Department of Mathematics, Massachusetts Institute of Technology, Cambridge, Massachusetts 02139, USA.
Chaos. 2020 Oct;30(10):103115. doi: 10.1063/5.0020775.
A millimetric droplet may bounce and self-propel on the surface of a vertically vibrating fluid bath, guided by its self-generated wave field. This hydrodynamic pilot-wave system exhibits a vast range of dynamics, including behavior previously thought to be exclusive to the quantum realm. We present the results of a theoretical investigation of an idealized pilot-wave model, in which a particle is guided by a one-dimensional wave that is equipped with the salient features of the hydrodynamic system. The evolution of this reduced pilot-wave system may be simplified by projecting onto a three-dimensional dynamical system describing the evolution of the particle velocity, the local wave amplitude, and the local wave slope.
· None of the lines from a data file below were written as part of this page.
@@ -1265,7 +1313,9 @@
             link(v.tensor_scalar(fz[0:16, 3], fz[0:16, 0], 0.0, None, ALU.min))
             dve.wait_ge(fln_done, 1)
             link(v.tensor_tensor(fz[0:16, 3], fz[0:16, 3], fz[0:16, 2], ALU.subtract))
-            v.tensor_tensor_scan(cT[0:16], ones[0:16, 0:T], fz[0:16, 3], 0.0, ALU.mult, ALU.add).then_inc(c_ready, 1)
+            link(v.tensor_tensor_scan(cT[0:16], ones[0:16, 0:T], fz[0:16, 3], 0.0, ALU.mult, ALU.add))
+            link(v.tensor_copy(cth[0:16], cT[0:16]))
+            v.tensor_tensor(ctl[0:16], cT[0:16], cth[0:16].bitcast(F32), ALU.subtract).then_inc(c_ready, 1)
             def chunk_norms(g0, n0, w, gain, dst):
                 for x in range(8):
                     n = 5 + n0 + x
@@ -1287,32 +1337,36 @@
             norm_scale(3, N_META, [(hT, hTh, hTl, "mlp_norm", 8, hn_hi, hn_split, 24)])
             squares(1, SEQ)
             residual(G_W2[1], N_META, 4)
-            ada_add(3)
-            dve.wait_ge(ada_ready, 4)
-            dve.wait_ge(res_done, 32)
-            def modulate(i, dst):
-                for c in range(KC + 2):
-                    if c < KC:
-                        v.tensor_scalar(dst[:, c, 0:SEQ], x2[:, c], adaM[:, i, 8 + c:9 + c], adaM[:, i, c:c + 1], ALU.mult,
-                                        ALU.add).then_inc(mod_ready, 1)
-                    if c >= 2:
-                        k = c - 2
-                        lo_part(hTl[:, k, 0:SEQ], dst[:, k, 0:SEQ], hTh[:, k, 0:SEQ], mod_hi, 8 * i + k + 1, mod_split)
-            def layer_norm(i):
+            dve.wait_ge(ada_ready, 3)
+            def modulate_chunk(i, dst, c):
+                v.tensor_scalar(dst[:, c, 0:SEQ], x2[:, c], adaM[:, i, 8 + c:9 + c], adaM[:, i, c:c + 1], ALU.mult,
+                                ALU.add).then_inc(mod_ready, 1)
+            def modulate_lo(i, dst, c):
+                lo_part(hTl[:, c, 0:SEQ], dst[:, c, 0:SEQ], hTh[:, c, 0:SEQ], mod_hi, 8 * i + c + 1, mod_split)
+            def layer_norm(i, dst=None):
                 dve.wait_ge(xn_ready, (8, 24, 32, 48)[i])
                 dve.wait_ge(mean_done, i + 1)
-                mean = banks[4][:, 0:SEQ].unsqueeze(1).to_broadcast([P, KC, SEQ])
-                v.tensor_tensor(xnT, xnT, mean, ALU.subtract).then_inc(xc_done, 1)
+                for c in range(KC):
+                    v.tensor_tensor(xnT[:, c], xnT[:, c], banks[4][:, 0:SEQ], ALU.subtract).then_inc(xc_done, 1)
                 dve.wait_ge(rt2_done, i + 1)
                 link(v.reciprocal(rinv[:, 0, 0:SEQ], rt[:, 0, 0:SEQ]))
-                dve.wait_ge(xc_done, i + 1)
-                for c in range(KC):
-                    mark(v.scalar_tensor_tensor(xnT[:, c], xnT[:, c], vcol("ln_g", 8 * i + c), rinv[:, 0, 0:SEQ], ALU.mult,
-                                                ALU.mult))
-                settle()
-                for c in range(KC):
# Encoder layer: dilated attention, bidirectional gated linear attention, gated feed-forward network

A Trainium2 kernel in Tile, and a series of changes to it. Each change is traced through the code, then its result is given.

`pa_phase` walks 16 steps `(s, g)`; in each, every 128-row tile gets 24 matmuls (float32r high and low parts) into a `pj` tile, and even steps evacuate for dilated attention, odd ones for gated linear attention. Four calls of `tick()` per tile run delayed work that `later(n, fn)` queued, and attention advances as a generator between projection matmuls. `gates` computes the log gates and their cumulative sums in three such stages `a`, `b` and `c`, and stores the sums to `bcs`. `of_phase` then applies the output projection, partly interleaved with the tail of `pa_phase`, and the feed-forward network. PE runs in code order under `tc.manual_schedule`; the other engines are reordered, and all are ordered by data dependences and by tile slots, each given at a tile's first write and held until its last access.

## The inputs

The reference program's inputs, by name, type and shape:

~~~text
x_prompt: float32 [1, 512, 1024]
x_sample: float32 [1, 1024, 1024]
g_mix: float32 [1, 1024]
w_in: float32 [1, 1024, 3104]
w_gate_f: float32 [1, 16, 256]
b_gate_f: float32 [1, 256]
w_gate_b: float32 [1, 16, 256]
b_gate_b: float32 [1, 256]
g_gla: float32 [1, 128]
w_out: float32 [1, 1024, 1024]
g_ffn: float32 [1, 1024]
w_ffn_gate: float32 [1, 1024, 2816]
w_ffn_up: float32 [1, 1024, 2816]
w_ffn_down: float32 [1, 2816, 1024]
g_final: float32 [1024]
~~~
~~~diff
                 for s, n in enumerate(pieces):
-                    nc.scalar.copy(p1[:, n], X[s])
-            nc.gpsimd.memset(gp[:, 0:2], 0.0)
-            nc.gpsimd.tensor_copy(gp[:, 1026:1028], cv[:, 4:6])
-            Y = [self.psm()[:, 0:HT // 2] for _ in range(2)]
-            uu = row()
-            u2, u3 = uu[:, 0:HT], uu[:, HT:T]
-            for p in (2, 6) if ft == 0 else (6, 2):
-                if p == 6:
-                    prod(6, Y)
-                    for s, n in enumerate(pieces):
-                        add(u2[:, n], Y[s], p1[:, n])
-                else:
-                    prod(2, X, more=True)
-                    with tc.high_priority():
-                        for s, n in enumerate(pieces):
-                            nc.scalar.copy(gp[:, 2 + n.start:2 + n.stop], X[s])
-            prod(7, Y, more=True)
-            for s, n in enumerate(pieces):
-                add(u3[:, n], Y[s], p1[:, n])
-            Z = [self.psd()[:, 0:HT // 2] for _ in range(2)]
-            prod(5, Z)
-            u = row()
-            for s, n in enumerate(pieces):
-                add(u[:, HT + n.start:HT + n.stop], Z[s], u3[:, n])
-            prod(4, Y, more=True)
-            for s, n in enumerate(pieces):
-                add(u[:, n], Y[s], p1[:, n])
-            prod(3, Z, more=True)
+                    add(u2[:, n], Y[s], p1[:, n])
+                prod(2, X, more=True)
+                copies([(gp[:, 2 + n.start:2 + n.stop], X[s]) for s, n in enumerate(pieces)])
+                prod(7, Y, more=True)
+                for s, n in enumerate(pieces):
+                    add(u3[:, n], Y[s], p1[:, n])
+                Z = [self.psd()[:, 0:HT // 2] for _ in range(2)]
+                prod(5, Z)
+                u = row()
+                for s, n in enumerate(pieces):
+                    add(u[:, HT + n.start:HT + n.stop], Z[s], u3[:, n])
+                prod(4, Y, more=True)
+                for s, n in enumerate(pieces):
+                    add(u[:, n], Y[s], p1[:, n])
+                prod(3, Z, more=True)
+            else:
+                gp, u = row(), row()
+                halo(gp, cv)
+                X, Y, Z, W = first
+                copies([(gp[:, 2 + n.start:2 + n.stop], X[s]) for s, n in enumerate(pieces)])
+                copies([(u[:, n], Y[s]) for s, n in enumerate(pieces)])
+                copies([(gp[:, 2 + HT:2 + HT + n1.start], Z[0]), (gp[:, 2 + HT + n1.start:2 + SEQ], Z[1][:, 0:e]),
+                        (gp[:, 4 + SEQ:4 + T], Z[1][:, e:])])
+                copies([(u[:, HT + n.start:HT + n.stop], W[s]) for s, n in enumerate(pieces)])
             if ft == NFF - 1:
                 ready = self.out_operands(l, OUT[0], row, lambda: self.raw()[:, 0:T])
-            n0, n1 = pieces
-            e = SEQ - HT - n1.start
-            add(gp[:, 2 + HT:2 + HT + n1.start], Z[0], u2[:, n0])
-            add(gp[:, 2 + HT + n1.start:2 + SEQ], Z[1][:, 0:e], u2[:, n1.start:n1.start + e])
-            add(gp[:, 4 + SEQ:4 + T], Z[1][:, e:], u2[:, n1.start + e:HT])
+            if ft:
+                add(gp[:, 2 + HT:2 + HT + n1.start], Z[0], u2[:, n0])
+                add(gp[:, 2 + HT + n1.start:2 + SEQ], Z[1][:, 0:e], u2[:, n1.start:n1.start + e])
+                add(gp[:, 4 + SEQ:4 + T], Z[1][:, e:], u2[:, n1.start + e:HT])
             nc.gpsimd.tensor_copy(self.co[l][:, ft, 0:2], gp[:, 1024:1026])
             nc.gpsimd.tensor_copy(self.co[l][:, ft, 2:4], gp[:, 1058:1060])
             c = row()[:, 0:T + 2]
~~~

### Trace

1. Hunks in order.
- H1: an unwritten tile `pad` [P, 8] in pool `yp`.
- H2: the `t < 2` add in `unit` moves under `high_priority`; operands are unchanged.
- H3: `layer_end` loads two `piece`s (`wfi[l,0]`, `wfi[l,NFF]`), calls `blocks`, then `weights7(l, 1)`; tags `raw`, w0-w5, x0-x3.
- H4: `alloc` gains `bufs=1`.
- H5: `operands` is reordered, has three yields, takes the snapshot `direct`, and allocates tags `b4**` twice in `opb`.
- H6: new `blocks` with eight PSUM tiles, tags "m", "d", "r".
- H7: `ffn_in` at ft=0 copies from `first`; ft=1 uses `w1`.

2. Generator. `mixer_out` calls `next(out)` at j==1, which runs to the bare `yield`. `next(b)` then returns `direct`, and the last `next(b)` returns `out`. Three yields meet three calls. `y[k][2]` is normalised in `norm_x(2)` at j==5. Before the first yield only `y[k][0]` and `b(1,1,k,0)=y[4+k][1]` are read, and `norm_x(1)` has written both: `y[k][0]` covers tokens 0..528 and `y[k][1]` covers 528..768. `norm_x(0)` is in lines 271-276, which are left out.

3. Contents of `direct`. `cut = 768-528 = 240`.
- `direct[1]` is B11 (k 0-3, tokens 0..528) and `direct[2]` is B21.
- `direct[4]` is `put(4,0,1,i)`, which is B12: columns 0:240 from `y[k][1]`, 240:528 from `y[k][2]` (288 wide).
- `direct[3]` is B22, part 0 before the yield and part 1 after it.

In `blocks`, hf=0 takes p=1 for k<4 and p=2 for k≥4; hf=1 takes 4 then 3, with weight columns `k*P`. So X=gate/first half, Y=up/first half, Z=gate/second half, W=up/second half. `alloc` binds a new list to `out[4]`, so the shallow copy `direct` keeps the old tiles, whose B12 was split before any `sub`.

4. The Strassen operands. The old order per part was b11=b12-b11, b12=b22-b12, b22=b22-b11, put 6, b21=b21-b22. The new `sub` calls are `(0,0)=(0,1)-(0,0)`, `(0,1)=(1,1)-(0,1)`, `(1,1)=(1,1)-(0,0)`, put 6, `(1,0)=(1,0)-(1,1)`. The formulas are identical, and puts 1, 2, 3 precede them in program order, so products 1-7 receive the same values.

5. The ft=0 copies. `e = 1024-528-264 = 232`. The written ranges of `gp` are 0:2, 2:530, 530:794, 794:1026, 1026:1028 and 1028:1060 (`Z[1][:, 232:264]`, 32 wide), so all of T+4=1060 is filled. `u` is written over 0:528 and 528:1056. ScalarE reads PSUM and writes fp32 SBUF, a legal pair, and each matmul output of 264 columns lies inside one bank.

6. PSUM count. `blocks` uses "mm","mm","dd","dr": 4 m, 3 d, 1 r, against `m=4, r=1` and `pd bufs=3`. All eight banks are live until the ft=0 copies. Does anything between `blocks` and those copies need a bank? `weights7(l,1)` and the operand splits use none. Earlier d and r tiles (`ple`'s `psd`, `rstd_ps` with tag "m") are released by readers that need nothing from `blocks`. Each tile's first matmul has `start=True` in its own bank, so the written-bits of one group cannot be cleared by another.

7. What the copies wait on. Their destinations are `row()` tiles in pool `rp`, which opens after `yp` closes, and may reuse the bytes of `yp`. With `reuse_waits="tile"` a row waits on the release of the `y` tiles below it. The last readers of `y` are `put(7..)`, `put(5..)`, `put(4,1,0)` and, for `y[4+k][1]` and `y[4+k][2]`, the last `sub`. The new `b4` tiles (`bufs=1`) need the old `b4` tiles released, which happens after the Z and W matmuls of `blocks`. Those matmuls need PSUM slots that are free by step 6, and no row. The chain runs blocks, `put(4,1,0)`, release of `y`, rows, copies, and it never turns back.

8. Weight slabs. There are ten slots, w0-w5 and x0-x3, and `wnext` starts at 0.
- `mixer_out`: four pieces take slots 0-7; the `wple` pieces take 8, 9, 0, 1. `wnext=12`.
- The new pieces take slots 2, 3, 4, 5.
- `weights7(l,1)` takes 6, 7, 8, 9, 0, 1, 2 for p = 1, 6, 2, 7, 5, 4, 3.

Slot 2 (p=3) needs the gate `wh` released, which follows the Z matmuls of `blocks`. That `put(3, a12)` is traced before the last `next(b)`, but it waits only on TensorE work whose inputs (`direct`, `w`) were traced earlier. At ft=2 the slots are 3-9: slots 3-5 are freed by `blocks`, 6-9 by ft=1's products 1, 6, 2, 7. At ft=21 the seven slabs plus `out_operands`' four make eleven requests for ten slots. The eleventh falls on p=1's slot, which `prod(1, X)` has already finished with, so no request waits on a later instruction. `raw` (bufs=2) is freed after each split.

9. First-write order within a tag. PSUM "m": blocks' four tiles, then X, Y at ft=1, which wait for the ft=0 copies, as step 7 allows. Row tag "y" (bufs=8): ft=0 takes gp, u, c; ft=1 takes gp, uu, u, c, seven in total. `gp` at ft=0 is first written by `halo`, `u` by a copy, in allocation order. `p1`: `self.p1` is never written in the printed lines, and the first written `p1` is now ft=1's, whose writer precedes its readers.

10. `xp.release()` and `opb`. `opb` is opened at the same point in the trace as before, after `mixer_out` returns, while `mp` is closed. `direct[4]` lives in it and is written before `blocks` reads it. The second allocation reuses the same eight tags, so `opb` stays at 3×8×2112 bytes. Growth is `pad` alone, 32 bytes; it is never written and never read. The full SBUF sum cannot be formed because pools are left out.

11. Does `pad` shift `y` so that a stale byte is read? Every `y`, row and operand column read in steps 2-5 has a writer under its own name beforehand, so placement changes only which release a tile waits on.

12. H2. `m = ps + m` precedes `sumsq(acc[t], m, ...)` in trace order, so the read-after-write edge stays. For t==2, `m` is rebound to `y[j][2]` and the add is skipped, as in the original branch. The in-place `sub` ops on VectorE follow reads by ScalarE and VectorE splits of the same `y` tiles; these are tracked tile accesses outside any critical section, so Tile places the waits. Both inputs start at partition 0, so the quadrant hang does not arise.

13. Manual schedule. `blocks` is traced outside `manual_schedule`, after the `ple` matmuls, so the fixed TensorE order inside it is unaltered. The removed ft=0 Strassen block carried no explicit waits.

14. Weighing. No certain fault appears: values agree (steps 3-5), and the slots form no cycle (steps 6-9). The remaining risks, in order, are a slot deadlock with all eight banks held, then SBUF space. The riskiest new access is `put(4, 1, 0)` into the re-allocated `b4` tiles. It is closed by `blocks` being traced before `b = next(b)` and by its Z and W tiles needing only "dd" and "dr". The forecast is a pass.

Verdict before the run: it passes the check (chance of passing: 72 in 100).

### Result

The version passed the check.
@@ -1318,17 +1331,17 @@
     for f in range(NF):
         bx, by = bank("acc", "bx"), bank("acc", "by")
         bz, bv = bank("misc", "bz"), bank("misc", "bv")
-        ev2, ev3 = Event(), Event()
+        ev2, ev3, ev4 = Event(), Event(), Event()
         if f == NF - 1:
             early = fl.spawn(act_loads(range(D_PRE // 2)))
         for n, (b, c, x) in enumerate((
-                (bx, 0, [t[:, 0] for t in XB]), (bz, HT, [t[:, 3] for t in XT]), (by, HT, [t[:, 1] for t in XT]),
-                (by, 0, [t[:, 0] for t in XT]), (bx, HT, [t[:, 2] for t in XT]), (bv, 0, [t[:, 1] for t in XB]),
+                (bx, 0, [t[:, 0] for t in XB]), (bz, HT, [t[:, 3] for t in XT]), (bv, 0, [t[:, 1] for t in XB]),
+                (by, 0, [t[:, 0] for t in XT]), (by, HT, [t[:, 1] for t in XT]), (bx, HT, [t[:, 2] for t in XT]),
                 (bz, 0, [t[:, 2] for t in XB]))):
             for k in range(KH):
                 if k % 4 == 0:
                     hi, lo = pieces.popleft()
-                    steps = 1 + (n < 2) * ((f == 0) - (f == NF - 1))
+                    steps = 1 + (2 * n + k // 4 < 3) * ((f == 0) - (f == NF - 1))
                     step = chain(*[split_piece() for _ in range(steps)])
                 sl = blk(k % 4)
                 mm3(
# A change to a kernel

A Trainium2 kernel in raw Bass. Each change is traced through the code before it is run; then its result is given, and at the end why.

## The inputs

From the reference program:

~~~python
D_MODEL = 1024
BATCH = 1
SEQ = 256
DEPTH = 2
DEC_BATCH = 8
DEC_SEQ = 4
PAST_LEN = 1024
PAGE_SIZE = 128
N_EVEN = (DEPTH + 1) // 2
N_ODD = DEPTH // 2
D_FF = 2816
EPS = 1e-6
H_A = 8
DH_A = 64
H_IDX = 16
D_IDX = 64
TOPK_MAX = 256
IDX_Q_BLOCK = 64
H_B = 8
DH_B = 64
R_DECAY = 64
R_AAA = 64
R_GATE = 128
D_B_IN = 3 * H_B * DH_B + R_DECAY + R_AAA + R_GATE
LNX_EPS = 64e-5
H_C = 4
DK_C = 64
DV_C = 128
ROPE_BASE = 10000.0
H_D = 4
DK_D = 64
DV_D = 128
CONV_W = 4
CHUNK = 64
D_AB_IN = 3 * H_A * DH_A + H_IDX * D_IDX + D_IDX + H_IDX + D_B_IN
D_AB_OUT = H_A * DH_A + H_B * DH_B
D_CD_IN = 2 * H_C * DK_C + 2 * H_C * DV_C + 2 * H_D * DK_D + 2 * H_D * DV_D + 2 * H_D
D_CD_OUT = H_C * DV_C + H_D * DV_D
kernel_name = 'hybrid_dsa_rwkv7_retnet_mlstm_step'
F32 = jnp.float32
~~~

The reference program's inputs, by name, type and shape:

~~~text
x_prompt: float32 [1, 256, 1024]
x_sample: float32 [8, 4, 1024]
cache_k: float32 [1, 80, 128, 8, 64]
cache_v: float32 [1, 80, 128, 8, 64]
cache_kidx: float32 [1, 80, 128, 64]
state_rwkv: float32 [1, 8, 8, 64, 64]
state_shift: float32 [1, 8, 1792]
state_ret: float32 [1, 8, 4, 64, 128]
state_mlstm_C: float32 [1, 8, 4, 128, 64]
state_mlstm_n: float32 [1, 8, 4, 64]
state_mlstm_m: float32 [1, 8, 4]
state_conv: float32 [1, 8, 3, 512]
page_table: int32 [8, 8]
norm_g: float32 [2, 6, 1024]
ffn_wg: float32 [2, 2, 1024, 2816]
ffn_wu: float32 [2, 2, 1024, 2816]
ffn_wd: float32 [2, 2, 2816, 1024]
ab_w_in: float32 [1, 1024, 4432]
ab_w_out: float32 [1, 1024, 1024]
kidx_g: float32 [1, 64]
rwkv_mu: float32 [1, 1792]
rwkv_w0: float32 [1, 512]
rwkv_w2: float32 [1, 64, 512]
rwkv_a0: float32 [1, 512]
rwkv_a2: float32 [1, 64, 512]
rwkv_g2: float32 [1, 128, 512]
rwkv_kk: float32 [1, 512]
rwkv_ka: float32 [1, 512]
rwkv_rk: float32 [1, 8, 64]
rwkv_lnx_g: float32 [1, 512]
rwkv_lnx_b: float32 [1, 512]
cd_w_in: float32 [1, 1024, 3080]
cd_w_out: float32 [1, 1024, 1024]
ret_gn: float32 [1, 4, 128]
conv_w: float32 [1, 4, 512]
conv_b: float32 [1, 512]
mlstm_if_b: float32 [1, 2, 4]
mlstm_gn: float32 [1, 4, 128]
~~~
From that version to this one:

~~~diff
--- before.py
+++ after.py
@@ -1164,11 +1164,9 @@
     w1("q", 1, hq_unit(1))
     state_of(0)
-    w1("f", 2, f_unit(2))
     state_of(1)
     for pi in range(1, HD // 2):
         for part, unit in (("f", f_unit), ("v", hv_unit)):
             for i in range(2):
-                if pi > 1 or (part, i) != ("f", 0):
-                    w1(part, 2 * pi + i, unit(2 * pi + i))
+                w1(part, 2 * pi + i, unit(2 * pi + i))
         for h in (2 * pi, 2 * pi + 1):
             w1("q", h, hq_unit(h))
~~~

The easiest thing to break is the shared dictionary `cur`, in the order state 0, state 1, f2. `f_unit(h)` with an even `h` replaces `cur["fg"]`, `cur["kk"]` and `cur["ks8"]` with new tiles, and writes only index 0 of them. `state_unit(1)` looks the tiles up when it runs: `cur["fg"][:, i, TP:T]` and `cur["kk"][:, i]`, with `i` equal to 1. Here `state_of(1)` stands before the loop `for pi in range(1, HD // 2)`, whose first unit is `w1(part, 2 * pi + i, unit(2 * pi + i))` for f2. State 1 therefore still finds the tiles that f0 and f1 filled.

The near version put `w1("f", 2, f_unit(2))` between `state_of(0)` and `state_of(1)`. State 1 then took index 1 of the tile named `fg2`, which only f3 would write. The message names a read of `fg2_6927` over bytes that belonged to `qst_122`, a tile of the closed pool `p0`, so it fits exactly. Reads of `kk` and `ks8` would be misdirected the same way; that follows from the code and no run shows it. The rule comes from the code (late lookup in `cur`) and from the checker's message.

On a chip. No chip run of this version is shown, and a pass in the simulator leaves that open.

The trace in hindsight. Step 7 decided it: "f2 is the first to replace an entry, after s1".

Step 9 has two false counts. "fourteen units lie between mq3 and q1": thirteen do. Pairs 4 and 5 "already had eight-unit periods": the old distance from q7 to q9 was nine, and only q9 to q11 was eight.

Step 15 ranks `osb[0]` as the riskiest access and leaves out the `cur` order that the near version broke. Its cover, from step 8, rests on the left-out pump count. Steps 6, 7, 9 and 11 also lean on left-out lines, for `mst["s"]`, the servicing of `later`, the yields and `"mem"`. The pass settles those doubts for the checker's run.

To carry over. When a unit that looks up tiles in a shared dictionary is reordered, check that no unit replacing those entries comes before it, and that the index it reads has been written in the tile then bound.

As the resultant dynamical system is remarkably similar in form to the Lorenz system, we utilize established properties of the Lorenz equations as a guide for identifying and elucidating several pilot-wave phenomena, including the onset and characterization of chaos.
毫米大小的液滴可能会在垂直振动的液体浴表面上反弹并自行推进,这是由其自生的波场引导的。这个流体动力导波系统表现出广泛的动力学行为,包括以前被认为是量子领域独有的行为。我们提出了对理想化导波模型的理论研究结果,其中一个粒子被一个一维波引导,这个一维波具有该流体动力系统的显著特征。通过将这个简化的导波系统投影到一个描述粒子速度、局部波幅和局部波斜率演化的三维动力系统上,可以简化这个系统的演化。由于这个结果动力系统在形式上与洛伦兹系统非常相似,我们利用洛伦兹方程的已有性质作为指导,来识别和阐明几个导波现象,包括混沌的出现和特征。